What Makes the Detection of Movement Different Within the Autistic Traits Spectrum? Evidence From the Audiovisual Depth Paradigm
Atypical sensory processing is now considered a diagnostic feature of autism. Although multisensory integration (MSI) may have cascading effects on the development of higher-level skills such as socio-communicative functioning, there is a clear lack of understanding of how autistic individuals integrate multiple sensory inputs. Multisensory dynamic information is a more ecological construct than static stimuli, reflecting naturalistic sensory experiences given that our environment involves moving stimulation of more than one sensory modality at a time. In particular, depth movement informs about crucial social (approaching to interact) and non-social (avoiding threats/collisions) information. As autistic characteristics are distributed on a spectrum over clinical and general populations, our work aimed to explore the multisensory integration of depth cues in the autistic personality spectrum, using a go/no-go detection task.

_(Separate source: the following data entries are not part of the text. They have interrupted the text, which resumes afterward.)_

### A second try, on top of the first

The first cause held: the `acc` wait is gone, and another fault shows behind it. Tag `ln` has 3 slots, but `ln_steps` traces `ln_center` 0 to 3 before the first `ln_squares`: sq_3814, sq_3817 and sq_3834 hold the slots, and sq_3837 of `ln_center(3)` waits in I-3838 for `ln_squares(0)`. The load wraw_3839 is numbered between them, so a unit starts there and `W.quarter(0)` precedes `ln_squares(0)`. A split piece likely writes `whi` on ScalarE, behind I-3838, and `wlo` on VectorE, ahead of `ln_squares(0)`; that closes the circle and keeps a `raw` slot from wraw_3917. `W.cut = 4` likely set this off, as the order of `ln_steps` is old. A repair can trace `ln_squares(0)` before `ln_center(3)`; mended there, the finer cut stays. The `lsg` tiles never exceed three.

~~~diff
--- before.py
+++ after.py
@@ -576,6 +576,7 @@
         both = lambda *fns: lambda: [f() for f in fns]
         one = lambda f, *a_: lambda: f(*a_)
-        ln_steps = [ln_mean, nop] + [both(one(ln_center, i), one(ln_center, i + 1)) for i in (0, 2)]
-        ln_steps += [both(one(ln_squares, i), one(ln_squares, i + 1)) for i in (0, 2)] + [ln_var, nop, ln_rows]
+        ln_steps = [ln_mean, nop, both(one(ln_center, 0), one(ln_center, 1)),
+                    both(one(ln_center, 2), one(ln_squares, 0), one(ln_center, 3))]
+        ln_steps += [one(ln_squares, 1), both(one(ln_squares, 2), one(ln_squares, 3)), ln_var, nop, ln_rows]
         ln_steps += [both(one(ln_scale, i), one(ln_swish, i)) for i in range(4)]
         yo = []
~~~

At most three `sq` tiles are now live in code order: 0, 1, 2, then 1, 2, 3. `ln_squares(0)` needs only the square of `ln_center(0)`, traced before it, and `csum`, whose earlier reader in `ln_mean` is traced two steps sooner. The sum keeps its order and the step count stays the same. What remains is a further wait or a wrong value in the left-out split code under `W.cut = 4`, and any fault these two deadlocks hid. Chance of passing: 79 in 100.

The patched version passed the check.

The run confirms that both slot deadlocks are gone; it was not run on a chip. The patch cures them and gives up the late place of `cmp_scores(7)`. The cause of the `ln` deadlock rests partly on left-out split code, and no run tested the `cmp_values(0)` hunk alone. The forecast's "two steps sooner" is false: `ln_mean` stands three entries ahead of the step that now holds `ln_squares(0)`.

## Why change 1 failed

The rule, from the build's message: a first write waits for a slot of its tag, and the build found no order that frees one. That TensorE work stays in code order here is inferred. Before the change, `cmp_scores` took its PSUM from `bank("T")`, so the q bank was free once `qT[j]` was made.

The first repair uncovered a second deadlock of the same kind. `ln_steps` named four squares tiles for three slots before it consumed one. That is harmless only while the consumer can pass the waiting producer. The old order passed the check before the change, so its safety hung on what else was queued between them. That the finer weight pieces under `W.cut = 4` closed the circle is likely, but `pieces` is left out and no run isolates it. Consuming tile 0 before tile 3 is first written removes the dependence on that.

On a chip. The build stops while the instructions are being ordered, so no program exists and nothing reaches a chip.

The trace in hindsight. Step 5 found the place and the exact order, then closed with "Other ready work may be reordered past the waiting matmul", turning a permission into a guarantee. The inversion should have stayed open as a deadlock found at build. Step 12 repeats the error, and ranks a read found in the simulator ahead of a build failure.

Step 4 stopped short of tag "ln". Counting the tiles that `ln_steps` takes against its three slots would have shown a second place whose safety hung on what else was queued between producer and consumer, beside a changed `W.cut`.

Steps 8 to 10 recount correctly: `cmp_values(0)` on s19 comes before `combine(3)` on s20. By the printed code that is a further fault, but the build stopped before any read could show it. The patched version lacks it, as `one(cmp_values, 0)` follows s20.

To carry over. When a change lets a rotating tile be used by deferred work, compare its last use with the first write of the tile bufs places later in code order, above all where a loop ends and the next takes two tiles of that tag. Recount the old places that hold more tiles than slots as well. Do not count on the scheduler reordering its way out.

The autistic profile of 38 participants from the general population was assessed using questionnaires extensively used in the literature. Participants performed a detection task of auditory and/or visual depth moving stimuli compared to static stimuli. We found that subjects with high-autistic traits overreacted to depth movement and exhibited faster reaction times to audiovisual cues, particularly when the audiovisual stimuli were looming and/or were presented at a fast speed. These results provide evidence of sensory particularities in people with high-autistic traits and suggest that low-level stages of multisensory integration could operate differently all along the autistic personality spectrum.